MATERIAL SHOWN:
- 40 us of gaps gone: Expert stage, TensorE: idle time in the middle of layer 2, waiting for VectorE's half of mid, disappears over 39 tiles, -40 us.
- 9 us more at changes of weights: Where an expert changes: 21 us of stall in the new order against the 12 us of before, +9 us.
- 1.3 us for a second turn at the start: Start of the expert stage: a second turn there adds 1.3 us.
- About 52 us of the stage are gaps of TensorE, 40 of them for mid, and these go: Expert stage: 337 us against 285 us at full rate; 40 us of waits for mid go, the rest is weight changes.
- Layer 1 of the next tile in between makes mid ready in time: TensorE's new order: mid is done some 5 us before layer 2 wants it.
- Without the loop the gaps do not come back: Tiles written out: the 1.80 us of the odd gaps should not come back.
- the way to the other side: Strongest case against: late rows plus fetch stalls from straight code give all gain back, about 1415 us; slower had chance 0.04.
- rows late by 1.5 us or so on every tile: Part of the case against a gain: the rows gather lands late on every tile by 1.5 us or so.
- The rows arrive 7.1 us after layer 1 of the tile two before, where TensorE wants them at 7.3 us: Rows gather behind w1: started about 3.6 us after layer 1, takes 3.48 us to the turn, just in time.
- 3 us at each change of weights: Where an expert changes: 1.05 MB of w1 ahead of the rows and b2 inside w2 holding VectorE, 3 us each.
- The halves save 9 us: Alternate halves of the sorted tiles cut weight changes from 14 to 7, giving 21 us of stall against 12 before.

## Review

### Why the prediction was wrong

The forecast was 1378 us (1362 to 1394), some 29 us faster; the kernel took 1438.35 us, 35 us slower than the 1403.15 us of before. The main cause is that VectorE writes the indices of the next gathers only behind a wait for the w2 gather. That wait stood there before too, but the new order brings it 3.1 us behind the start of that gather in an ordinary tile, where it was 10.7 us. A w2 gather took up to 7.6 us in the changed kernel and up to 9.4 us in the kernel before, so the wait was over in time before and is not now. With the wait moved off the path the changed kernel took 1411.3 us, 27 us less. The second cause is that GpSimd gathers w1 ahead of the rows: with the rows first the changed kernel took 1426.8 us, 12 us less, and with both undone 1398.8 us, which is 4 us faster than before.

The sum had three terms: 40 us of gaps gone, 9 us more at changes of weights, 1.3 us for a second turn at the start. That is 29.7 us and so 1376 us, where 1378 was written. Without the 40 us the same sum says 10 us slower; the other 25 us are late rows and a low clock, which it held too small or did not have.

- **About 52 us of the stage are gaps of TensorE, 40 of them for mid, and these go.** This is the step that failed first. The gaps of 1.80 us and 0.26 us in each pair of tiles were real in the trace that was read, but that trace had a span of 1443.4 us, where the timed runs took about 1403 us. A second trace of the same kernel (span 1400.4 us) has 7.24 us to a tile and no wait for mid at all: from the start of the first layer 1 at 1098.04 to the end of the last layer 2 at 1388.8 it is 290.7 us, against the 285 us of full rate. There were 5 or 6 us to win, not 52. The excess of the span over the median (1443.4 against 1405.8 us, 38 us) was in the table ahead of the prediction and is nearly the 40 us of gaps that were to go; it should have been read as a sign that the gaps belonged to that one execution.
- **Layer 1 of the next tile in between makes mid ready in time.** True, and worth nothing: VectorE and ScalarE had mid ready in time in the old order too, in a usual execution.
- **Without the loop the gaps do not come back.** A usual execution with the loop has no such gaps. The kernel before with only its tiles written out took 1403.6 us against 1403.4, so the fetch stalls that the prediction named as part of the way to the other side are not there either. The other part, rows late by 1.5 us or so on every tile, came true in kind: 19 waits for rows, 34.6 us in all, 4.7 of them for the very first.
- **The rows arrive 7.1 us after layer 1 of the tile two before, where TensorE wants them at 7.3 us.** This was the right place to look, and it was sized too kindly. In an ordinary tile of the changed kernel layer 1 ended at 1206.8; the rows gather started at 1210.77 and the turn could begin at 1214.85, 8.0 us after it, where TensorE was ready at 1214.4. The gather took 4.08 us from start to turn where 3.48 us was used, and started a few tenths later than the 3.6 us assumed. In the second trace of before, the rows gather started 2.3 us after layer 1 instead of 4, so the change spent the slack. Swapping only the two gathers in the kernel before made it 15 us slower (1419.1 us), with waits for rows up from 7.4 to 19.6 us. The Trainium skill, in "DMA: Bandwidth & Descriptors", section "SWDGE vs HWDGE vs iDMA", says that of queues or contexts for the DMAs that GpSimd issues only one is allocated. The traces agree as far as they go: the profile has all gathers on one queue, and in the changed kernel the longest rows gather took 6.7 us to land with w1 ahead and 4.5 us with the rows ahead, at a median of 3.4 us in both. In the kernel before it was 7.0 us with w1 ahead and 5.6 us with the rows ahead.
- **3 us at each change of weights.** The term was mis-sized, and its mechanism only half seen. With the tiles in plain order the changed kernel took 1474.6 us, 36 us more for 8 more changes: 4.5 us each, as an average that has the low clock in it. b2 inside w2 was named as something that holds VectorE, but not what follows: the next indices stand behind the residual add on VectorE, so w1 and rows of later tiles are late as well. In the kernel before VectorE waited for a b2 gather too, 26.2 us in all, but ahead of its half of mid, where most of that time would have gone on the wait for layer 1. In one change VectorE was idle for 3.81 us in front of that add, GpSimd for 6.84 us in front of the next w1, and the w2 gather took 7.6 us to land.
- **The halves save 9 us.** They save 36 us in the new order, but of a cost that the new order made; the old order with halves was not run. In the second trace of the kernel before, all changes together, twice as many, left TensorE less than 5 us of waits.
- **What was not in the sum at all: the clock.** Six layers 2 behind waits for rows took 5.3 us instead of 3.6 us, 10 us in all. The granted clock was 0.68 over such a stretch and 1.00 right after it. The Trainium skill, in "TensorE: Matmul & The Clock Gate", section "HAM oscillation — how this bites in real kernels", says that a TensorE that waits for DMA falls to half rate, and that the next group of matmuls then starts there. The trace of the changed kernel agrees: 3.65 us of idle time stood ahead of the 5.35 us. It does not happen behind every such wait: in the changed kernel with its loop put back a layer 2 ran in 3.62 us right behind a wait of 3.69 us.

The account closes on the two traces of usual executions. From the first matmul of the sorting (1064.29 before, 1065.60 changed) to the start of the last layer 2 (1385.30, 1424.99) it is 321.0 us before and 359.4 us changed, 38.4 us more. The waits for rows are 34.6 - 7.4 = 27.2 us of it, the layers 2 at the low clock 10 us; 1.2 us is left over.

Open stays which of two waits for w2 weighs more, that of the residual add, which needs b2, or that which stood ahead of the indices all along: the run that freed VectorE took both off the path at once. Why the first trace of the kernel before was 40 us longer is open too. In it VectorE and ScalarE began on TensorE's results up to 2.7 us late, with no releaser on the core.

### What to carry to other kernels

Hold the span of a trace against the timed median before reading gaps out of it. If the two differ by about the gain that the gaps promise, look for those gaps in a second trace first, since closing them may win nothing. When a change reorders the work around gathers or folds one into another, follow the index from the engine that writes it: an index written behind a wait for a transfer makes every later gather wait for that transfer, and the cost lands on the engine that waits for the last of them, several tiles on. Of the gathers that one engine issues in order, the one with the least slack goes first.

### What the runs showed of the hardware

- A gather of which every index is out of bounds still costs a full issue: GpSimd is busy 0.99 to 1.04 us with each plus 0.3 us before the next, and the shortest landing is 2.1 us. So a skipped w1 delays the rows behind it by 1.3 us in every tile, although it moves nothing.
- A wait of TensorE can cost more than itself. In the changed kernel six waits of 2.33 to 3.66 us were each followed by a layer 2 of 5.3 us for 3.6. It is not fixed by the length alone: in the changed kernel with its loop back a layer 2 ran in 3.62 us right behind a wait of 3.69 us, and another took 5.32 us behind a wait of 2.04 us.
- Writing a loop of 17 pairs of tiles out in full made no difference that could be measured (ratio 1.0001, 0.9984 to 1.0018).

ACTION ITEM: From the listing above, copy all lines holding the word "case".

SOLUTION TO THE PROBLEM:
- the way to the other side: Strongest case against: late rows plus fetch stalls from straight code give all gain back, about 1415 us; slower had chance 0.04.
- rows late by 1.5 us or so on every tile: Part of the case against a gain: the rows gather lands late on every tile by 1.5 us or so.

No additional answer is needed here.